Capturing information about all three steps within the medical record would be an important step forward. More specifically, mechanisms should be developed for caregivers, health professionals or patients to regularly document patient goals and preferences in electronic medical record systems.

Linking Overtreatment, Patient Safety and Shared Decision Making

Another step forward would be to recognize that shared decision making is critical for addressing both overtreatment and patient safety. While rooting out overuse and fraud are important aims, the focus within legal, medical, and policy circles should be on ensuring everyone gets the right care. The care patients need and no less; the care they want and no more. This is not the same as claiming that using PDAs or shared decision making will reduce spending, which is unproven. But when a patient receives a service or product they would not have wanted had they been fully engaged in the decision making process, then at best the resources expended on that care have been wasted.

In addition to being wasteful, providing unwanted care is, and should be recognized as, a medical error, just as failing to provide reasonable and desired care is an error. In this light, failing to carry out shared decision making represents a preventable adverse event, since significant harm occurs when patient preferences are ignored. At minimum, there is harm to the patient’s dignity and rights, but care that ignores patient preferences and values can take physical, emotional, and financial tolls, too. Re-framing failure of shared decision making to recognize it as an error with the potential for significant harm has important implications. Investigations of safety events occur under legal protection and are increasingly formalized, structured, and routine activities in health care organizations.

An initial, tangible step toward recognizing the relevance of shared decision making to safety would be for adverse event investigations to include an inquiry into whether the patient or surrogate felt they were appropriately engaged in shared decision making. This information could be collected on Common Format adverse event reporting forms, and potential defects in shared decision making—sometimes called misdiagnosis of patient preferences—could then be investigated as a possible contributing cause of adverse events.

Informed Consent

Finally, shared decision making has the potential to transform the informed consent process and strengthen the therapeutic alliance. As currently implemented, the legal doctrine of informed consent has proven insufficient for ensuring actual patient engagement in medical decisions—too often, as summarized in the IOM Discussion Paper, it appears the aim of informed consent processes is to obtain a ritualistic signature on a form, rather than to achieve bidirectional communication between clinician and patient to arrive at a shared decision.

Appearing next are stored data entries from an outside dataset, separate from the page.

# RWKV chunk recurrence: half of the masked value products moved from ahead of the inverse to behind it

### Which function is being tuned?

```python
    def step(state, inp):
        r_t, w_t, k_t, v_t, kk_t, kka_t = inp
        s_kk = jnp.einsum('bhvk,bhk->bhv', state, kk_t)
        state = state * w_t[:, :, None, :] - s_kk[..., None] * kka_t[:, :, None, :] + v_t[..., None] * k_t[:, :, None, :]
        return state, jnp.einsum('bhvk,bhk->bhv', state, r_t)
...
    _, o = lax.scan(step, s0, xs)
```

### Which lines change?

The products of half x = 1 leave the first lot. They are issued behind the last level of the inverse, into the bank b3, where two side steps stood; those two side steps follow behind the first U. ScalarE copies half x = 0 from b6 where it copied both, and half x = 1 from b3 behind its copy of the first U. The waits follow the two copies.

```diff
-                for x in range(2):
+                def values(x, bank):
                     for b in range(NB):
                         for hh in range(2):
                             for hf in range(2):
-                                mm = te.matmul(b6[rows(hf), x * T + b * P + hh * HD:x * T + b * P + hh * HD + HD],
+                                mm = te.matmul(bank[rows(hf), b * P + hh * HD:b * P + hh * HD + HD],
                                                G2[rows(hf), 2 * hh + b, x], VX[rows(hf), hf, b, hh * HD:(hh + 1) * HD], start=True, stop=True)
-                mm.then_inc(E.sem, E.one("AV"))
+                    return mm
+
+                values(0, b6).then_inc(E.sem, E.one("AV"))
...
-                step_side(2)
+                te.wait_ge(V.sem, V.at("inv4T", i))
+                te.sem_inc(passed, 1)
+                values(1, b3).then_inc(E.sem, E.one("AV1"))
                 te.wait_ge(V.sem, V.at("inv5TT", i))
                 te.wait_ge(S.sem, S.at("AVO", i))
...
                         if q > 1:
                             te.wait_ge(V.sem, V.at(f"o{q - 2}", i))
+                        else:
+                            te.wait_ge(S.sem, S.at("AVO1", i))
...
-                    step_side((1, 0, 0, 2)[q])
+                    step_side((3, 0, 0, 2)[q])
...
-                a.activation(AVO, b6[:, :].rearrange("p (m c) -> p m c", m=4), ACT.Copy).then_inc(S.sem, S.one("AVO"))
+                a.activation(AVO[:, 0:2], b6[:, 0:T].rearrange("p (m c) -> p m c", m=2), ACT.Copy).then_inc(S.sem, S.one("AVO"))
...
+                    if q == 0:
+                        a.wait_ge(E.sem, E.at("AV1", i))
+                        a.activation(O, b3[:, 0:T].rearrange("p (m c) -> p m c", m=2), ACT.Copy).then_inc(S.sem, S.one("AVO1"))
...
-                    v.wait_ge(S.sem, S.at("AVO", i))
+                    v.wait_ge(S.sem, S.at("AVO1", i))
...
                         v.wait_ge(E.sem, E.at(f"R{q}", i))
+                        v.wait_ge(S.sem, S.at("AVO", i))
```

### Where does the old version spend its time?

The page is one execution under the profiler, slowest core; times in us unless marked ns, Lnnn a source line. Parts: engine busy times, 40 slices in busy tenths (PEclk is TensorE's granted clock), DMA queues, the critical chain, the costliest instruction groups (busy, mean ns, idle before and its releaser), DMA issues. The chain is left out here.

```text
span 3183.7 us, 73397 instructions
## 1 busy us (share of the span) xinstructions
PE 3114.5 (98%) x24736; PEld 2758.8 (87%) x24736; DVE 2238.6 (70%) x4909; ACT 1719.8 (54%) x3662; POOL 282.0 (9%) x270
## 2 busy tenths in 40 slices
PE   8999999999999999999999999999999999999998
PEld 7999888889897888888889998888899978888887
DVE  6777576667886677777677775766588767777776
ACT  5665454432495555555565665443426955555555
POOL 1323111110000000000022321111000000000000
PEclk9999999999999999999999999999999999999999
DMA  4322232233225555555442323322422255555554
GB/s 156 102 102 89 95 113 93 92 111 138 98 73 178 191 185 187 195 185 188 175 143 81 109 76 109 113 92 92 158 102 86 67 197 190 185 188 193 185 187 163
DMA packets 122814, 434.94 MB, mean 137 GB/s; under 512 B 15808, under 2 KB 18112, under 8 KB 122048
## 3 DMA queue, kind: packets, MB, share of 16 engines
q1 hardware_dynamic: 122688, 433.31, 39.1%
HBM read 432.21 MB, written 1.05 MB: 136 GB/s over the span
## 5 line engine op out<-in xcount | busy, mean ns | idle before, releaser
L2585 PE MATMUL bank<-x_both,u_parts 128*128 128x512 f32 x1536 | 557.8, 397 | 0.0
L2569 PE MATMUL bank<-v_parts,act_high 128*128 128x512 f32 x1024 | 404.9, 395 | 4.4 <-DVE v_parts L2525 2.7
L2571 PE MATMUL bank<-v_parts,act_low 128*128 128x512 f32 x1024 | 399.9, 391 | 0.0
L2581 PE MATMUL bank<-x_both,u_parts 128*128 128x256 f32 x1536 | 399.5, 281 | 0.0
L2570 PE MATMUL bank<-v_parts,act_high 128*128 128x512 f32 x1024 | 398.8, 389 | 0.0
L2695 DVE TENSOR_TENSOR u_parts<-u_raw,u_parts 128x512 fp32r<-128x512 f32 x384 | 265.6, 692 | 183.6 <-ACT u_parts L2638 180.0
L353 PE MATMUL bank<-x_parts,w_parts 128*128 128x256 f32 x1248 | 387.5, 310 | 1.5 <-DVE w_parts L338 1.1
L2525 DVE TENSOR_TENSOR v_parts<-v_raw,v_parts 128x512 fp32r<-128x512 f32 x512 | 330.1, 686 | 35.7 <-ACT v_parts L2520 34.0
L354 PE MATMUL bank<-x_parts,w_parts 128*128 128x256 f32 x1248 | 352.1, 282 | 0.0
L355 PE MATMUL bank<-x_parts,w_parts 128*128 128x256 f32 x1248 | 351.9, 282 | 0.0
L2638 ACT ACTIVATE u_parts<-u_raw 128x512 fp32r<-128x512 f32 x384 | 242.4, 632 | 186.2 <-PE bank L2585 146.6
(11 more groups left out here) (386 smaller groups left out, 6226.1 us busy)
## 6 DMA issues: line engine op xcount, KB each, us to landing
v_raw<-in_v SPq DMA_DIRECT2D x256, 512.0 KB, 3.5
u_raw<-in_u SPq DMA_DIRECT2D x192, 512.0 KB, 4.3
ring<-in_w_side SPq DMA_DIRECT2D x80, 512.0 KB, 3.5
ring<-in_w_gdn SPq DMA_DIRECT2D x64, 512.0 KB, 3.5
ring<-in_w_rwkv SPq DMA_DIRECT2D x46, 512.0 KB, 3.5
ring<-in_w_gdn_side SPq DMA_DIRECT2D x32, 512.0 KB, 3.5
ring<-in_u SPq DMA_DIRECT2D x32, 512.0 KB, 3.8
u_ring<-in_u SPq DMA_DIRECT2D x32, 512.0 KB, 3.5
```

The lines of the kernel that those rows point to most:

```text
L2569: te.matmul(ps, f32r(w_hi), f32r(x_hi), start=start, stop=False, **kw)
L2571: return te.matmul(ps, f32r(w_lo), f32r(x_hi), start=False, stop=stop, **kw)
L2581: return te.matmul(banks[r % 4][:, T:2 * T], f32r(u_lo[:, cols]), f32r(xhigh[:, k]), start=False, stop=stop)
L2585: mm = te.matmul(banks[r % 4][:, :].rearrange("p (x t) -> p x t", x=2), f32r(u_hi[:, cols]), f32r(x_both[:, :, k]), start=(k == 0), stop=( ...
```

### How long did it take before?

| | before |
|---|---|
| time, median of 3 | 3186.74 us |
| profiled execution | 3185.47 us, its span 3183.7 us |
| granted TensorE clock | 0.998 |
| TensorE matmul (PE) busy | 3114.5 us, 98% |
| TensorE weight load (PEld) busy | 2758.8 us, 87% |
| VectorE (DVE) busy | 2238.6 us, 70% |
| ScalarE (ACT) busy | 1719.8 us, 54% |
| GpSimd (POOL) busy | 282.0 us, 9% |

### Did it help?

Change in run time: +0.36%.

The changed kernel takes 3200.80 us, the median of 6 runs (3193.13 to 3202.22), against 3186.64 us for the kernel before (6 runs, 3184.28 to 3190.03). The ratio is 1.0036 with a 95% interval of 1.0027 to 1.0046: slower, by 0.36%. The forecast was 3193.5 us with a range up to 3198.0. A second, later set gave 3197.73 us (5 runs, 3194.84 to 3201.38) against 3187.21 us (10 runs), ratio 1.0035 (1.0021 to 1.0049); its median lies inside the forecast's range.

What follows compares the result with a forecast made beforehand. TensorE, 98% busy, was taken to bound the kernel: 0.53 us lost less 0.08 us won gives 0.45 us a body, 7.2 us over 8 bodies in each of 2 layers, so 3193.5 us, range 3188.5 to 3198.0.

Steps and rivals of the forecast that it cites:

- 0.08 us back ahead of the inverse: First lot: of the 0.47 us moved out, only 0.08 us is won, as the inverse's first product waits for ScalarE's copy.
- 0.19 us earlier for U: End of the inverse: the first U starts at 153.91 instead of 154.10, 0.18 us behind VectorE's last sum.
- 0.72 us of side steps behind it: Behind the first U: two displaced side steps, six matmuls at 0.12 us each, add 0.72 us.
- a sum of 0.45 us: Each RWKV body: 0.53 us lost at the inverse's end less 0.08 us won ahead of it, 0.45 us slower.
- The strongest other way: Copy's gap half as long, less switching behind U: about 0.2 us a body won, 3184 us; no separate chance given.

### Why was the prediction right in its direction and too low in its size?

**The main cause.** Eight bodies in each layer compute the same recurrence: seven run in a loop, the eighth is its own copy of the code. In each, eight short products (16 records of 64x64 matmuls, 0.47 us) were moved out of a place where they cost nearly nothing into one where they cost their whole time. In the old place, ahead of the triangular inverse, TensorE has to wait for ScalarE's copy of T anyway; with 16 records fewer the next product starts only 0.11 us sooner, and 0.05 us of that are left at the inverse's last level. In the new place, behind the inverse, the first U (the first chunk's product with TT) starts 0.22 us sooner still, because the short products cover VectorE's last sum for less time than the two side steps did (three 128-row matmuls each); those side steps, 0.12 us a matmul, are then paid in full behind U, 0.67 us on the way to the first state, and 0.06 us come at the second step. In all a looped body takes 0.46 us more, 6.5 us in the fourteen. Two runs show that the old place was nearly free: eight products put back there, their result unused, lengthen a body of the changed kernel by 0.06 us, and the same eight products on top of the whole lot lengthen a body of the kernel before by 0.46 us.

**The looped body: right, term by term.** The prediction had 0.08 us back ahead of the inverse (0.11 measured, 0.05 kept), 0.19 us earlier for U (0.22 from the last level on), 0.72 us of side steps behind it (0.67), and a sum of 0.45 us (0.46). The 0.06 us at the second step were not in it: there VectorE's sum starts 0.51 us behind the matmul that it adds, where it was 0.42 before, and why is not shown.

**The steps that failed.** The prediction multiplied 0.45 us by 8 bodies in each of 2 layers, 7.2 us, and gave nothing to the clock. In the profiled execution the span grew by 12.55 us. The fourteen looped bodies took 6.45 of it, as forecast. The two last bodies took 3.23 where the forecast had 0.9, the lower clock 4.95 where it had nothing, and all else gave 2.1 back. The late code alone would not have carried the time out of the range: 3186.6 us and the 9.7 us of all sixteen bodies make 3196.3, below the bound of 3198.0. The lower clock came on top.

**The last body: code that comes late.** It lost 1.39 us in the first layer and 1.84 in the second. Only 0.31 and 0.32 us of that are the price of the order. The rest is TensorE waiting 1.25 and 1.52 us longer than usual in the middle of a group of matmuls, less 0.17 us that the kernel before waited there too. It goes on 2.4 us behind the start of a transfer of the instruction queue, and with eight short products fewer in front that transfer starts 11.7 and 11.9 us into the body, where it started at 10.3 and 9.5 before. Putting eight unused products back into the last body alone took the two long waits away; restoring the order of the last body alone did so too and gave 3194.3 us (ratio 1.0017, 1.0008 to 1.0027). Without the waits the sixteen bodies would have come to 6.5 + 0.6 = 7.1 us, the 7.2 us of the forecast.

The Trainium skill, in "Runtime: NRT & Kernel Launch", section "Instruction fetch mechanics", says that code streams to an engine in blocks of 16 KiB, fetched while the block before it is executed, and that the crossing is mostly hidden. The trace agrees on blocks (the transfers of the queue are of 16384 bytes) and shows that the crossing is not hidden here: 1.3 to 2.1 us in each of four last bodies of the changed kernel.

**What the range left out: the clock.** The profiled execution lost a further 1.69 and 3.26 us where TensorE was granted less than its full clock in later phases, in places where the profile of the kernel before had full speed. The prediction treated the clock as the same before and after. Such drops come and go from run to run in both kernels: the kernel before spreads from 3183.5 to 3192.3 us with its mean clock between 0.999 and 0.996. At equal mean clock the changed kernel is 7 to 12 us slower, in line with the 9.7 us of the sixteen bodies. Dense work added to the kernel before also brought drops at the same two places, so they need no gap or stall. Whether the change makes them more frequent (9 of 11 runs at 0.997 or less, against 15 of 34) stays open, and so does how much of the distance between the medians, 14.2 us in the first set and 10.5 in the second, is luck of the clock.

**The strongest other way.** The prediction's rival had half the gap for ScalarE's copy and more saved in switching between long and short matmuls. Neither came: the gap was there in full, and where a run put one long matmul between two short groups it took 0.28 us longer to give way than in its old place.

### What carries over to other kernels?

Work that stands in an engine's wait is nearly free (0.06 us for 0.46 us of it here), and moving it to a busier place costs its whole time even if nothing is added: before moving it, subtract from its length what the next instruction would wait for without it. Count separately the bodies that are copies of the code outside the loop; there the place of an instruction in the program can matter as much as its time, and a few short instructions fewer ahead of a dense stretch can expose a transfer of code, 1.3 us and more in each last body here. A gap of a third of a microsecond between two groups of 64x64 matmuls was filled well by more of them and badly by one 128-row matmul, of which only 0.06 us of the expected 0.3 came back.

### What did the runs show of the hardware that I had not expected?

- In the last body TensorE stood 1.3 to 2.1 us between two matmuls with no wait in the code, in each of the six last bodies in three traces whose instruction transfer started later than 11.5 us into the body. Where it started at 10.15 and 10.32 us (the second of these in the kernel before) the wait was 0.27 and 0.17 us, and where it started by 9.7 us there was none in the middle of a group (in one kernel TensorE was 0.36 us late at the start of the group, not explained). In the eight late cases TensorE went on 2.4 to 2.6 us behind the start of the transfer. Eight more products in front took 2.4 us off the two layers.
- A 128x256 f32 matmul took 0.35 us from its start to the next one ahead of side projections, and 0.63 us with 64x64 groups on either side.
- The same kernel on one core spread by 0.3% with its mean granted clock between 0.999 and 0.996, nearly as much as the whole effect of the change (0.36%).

It is time for the informed consent standard to evolve from an expectation that information has been delivered and a document signed to an expectation that shared decision making has taken place, including an explicit articulation of values and preferences and how these align with important clinical decisions. This evolution will require the careful development of new methods for implementing PDAs and shared decision making as well as methods for routinely measuring the quality of medical decisions.

The latter poses particularly daunting challenges, though regular documentation of patient preferences in electronic records, as noted above, would alleviate the measurement dilemma. In addition, advances in recording technologies and analytics present exciting opportunities for continuously monitoring the quality of patient-clinician interactions.

Of course, analogous to current debates over the use of body cameras by law enforcement personnel, solutions based on technological monitoring will be controversial and undoubtedly will come with unintended consequences. But if we can use data to learn how to support the deeply personal and inherently-nuanced conversations required for truly shared decision making, we will have taken a critical step toward achieving “the pinnacle of patient-centered care.”